- GOAL OF THE EXERCISE -
Reproduce, without any change, the span of lines from the opening of the records below to the line containing "-428,6 +567,7 @@", inclusive.

___ THE INPUT

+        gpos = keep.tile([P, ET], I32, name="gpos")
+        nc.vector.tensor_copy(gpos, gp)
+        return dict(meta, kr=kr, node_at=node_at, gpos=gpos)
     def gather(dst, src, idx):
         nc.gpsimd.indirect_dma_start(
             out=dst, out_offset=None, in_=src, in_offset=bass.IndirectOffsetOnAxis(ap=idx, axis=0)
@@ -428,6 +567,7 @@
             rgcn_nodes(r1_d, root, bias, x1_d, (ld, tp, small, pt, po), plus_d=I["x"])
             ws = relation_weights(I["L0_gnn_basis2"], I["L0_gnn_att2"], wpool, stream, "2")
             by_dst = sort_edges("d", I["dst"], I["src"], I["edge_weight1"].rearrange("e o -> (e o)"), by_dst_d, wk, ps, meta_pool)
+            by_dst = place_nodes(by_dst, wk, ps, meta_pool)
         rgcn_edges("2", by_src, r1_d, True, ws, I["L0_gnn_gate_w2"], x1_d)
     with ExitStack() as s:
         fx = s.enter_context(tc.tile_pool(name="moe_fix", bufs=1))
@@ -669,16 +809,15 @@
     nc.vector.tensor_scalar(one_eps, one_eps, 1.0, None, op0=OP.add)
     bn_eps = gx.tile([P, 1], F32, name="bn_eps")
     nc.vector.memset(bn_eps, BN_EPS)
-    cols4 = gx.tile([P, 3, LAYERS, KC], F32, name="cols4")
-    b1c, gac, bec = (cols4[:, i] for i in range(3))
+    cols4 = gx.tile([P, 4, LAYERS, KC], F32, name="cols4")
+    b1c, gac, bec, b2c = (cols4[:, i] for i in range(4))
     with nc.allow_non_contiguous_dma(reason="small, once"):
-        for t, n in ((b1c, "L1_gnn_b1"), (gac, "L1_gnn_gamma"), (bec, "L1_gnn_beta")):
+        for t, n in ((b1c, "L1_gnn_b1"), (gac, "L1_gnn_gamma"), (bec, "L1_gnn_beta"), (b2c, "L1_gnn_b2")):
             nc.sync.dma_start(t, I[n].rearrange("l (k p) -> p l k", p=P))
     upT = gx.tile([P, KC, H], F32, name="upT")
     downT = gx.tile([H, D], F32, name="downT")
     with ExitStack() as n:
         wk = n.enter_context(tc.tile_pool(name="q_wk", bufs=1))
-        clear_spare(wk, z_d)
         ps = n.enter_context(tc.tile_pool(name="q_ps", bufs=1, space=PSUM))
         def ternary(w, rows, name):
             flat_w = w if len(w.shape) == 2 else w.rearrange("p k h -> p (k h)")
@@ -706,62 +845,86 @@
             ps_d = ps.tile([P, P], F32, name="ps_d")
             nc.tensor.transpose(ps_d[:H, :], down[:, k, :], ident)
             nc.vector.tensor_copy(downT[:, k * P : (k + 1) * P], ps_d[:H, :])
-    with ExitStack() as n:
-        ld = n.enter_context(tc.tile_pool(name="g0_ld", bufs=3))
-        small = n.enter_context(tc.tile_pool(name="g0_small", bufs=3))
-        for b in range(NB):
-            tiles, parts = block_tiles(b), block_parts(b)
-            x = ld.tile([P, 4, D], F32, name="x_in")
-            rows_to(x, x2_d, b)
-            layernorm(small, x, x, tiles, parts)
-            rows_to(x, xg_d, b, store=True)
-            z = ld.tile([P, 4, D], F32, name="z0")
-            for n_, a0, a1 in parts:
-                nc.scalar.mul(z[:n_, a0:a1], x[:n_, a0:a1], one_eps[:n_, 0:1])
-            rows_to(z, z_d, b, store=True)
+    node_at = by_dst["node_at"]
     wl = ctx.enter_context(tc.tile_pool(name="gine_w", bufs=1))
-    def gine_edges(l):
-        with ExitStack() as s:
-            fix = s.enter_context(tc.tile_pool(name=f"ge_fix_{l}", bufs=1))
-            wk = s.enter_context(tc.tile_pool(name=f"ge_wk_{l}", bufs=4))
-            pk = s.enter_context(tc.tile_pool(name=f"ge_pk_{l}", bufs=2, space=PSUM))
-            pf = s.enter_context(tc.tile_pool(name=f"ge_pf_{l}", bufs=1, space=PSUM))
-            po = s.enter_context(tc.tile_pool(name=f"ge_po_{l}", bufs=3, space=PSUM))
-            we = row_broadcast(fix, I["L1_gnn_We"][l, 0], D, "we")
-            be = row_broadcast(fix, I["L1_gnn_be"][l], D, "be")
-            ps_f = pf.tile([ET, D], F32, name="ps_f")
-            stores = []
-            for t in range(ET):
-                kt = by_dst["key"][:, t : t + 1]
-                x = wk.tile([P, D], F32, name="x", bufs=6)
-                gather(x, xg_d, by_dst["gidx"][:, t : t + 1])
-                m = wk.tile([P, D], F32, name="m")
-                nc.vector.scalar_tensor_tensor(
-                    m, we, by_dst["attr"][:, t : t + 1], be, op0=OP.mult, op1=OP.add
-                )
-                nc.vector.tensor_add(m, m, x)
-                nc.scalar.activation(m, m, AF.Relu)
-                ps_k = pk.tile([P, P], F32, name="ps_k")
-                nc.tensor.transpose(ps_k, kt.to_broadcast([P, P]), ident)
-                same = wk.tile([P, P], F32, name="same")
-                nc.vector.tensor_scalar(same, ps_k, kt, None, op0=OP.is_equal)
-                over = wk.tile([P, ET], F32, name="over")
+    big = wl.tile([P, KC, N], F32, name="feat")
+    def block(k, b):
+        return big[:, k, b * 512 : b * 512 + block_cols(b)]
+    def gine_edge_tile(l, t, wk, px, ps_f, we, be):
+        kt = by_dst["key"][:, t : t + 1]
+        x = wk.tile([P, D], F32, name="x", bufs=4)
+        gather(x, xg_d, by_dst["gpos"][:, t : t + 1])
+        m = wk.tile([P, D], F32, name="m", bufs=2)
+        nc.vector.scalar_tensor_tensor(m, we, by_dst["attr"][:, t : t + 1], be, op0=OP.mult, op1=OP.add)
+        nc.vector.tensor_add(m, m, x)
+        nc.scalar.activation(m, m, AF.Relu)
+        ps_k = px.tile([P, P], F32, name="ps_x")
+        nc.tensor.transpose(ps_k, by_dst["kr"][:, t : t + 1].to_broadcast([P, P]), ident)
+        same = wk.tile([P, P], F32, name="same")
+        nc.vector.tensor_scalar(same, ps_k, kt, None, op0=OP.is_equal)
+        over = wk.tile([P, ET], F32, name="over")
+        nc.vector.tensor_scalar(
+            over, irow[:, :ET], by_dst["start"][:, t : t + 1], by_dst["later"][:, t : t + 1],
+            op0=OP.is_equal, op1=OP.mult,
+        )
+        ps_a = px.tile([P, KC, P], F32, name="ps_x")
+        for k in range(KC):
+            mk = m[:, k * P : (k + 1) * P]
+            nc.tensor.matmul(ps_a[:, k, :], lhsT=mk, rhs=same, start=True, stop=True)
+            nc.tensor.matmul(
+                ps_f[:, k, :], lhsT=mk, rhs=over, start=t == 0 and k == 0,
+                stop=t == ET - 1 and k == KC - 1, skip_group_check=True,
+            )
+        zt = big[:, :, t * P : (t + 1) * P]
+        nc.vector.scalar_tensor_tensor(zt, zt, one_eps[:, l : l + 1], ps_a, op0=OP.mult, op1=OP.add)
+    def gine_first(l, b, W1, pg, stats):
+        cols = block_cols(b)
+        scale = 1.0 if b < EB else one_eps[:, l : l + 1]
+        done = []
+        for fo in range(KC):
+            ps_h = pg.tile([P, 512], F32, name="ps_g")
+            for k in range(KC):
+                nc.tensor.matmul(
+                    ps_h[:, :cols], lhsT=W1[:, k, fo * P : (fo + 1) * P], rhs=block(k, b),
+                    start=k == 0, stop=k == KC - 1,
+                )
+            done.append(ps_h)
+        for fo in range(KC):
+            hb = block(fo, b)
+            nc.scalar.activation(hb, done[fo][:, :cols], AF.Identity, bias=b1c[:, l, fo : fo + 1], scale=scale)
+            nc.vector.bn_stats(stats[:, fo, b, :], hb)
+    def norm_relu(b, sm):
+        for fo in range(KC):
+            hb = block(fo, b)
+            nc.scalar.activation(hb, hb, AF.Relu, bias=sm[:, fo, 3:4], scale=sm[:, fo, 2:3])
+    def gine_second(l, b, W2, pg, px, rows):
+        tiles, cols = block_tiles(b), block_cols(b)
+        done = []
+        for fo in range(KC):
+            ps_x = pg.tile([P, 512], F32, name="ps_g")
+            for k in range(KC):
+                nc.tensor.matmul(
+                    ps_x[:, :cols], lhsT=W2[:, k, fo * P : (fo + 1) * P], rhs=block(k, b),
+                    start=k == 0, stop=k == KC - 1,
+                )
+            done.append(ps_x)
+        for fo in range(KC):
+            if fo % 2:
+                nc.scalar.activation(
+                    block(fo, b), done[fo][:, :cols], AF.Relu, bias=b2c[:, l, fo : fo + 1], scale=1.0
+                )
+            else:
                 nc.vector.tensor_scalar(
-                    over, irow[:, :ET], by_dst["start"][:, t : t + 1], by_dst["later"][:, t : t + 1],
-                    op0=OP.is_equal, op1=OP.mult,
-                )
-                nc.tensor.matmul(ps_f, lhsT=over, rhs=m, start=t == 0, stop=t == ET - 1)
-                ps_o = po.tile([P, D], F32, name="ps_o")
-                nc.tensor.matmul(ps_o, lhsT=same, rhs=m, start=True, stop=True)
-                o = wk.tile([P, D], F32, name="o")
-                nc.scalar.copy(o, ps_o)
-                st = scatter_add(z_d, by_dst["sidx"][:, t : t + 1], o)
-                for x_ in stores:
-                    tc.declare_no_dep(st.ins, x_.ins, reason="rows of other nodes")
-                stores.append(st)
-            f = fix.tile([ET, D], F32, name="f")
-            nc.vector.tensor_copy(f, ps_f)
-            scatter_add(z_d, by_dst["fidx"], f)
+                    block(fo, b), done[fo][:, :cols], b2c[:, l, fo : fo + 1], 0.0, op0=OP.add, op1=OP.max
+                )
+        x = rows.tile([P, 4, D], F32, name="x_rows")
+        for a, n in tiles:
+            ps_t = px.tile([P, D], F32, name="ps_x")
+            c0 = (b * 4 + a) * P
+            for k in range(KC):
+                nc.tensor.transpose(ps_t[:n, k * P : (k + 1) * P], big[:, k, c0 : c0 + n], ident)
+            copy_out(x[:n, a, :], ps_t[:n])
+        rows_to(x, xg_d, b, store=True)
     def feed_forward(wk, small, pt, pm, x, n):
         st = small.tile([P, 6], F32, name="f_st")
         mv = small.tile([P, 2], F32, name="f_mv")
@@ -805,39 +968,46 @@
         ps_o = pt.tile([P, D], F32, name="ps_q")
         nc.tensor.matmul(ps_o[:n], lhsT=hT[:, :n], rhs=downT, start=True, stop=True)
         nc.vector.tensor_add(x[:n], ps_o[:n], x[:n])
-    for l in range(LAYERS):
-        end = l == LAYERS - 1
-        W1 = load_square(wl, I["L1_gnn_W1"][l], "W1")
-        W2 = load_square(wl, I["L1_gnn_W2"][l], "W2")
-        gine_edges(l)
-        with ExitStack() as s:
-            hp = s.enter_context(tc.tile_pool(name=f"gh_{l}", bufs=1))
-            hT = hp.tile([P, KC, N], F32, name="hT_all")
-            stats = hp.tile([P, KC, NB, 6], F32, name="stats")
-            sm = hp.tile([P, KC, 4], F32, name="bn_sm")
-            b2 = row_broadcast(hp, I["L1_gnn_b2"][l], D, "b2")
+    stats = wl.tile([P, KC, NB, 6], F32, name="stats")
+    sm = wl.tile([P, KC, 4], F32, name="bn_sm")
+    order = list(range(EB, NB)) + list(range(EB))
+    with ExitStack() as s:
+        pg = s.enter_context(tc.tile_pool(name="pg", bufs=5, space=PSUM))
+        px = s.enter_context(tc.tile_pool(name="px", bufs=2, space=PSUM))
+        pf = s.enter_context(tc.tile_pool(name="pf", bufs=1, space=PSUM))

______

- RESULT OF THIS TASK -
+        gpos = keep.tile([P, ET], I32, name="gpos")
+        nc.vector.tensor_copy(gpos, gp)
+        return dict(meta, kr=kr, node_at=node_at, gpos=gpos)
     def gather(dst, src, idx):
         nc.gpsimd.indirect_dma_start(
             out=dst, out_offset=None, in_=src, in_offset=bass.IndirectOffsetOnAxis(ap=idx, axis=0)
@@ -428,6 +567,7 @@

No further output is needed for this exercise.